Asthme : la mesure objective et la perception subjective divergent

Au fait, une étude placebo2 menée auprès de patients asthmatiques décrivait déjà il y a plusieurs années “une division de l’effet placebo entre l’effet subjectif et l’effet objectif”. Les auteurs, également de la Harvard Medical School de Boston, ont interprété leurs résultats comme une illustration possible de la différence postulée par les sciences sociales “entre le traitement de la maladie (physiologie objective) et le traitement de la souffrance (perception subjective)”.

39 patients souffrant d’asthme léger ont participé à l’étude croisée en double aveugle. Ils ont été randomisés trois fois dans un plan en bloc pour chacune des quatre interventions suivantes : Inhalateur avec albutérol, inhalateur avec placebo, acupuncture fictive et aucun traitement. Dans chacune des 12 séances, la capacité d’une seconde (VEMS) a ensuite été mesurée et l’évaluation subjective des patients a été enregistrée.

L’amélioration objectivement mesurable du VEMS était claire. En revanche, l’auto-évaluation de l’amélioration de l’état du patient était la suivante. L’article publié dans le New England Journal of Medicine et plus encore un commentaire d’accompagnement3 du Prof. Daniel Moerman (Université du Michigan-Dearborn) a suscité à l’époque de vives discussions dans les milieux spécialisés – notamment dans les blogs médicaux américains. Moerman a soulevé la question passionnante suivante : “Quel résultat est le plus important en médecine : la perception objective ou subjective, celle du médecin ou celle du patient ?”

L’importance des résultats d’analyse

Dans le blog de médecine d’urgence Rogue Medic, il y a une discussion passionnante entre les lecteurs à ce sujet. Même le premier commentateur considère comme une tâche médicale évidente de fournir un soulagement objectif ET subjectif. Il souligne également la fréquence des comorbidités psychiatriques chez les patients (dyspnée) et considère qu’il est éthiquement et médicalement approprié de traiter à la fois la bronchoconstriction et l’anxiété (trouble). Nous reviendrons sur ce sujet dans le prochain article.

Mesure des résultats par la Confrontation des deux références

Premièrement : Il existe une déclaration de la Fédération allemande des médecins sur le sujet “Placebo en médecine” de 2010, qui a été publiée dans le Journal médical allemand. Si vous êtes intéressé et que vous l’avez manqué, vous pouvez télécharger le document ici. Selon le coauteur, le professeur Robert Jütte, le document, donne “un certain nombre d’exemples de ce qui peut être modifié dans la pratique pour utiliser l’effet placebo”.

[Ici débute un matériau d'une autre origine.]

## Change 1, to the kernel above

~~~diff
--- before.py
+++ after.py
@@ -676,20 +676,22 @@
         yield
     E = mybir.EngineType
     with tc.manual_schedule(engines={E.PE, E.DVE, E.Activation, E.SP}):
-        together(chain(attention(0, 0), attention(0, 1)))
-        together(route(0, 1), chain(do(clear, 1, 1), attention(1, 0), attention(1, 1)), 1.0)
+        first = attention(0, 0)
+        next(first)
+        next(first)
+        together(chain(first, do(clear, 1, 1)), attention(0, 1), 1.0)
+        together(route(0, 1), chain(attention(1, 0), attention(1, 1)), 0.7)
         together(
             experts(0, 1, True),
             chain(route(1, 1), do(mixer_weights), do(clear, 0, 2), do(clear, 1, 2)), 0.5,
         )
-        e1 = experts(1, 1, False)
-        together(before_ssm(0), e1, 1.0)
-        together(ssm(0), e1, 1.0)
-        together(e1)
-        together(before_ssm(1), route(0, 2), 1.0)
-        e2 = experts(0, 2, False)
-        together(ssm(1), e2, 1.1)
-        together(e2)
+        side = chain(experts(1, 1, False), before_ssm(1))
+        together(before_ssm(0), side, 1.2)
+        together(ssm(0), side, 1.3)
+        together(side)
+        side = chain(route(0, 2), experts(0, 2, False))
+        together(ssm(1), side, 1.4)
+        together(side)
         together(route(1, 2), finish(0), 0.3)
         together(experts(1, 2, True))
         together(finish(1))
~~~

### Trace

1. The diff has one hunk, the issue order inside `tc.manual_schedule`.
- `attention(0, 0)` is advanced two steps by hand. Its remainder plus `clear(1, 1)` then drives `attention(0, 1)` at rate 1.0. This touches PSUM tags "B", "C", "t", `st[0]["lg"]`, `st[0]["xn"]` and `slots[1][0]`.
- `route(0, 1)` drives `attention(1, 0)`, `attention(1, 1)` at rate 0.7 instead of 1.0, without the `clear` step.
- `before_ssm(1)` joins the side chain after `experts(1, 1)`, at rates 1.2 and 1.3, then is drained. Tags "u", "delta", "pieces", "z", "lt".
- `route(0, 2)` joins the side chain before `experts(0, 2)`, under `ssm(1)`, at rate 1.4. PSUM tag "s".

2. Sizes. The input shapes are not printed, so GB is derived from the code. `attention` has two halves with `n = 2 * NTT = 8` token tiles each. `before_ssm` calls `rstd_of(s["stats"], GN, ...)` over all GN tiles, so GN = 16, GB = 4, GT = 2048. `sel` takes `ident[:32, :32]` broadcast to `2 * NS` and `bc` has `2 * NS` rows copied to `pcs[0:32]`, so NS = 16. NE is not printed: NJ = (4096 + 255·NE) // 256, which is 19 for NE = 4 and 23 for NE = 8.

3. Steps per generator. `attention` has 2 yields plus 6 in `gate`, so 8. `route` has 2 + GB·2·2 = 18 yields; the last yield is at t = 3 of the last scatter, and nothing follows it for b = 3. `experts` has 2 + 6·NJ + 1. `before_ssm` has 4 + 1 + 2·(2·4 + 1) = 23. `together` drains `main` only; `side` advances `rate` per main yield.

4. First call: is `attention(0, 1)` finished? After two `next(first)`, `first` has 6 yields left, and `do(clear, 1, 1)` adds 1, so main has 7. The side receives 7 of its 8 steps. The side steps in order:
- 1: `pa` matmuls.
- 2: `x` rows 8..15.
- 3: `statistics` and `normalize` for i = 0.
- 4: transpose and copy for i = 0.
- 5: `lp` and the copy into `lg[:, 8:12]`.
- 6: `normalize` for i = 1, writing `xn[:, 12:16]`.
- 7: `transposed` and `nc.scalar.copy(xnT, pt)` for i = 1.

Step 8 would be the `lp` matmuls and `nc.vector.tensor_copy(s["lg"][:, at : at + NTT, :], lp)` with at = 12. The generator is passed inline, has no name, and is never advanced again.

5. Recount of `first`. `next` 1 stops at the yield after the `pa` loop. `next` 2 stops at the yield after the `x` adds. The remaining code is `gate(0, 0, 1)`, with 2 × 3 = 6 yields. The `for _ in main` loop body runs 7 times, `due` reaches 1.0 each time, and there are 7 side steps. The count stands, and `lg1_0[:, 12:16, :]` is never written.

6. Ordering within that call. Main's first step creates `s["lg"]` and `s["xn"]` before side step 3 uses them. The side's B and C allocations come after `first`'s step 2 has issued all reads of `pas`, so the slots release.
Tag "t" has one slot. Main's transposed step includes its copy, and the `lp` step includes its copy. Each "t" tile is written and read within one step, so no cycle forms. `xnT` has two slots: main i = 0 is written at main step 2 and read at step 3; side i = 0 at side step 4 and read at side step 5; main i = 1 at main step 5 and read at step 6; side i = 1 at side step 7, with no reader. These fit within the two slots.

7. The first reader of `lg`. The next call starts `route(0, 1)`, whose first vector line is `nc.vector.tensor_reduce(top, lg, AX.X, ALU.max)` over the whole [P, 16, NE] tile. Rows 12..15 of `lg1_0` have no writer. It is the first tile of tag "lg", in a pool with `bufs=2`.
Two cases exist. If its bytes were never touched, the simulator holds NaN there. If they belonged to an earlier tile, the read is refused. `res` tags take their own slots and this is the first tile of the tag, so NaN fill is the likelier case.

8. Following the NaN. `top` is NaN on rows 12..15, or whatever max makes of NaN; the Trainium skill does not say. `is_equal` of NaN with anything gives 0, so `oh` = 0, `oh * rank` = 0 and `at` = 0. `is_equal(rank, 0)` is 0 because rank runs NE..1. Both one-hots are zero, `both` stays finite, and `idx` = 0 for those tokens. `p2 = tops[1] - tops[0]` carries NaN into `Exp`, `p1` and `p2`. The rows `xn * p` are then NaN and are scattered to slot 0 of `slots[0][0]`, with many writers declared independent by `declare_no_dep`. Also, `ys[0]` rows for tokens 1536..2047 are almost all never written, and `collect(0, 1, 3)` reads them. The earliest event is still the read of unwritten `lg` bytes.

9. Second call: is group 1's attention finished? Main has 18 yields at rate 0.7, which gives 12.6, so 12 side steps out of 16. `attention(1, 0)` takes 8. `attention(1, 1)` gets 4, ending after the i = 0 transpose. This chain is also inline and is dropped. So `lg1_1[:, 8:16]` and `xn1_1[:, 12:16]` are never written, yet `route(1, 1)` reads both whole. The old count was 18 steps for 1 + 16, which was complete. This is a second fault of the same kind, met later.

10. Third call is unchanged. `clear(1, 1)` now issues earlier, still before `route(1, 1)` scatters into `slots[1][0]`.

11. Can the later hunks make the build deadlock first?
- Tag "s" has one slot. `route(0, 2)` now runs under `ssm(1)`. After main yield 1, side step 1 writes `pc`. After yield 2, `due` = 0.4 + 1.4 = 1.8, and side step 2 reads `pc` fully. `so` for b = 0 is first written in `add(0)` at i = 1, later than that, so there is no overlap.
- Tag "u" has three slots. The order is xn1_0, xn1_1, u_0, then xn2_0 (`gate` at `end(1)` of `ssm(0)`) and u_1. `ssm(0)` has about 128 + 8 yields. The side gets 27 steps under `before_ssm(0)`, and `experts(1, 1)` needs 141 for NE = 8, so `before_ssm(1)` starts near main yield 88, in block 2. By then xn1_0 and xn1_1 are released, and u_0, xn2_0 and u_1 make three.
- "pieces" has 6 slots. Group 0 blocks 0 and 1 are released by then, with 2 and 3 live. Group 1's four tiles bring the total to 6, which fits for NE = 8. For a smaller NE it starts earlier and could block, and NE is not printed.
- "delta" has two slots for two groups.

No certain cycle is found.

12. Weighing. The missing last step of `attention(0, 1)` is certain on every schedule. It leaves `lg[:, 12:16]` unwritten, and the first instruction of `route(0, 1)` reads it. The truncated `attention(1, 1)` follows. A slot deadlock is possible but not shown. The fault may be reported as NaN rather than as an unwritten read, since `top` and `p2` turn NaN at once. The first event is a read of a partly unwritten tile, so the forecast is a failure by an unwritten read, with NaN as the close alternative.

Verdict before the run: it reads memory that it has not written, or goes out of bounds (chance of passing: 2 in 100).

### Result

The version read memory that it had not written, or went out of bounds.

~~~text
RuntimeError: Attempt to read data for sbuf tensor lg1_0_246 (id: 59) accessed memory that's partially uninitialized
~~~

Dans une interview qui vaut la peine d’être lue, Jütte a également commenté l’objectif de la déclaration et le rôle central de l’interaction médecin-patient : “Le médecin peut accomplir énormément de choses avec son comportement – avec l’empathie, la confiance et le cadre thérapeutique. Tout cela doit être correct pour que le médecin puisse réussir sa mesure, quelle que soit sa base factuelle. Tel est l’objectif principal de cet avis du conseil consultatif scientifique. Dans la pratique quotidienne, la réflexion sur la signification de l’interaction médecin-patient pour l’effet placebo devrait être au premier plan.”

Nocebo : Avec le prix, les effets secondaires (perçus) augmentent

Deuxièmement, en plus de l’effet placebo, il y a aussi l’effet nocebo. Cette attente influence le traitement des stimuli de la douleur par le système de modulation de la douleur. Et si les patients supposent qu’ils prennent un médicament coûteux (fictif), les effets secondaires allégués sont apparemment encore plus importants, comme le rapporte cet article sur l’esanum.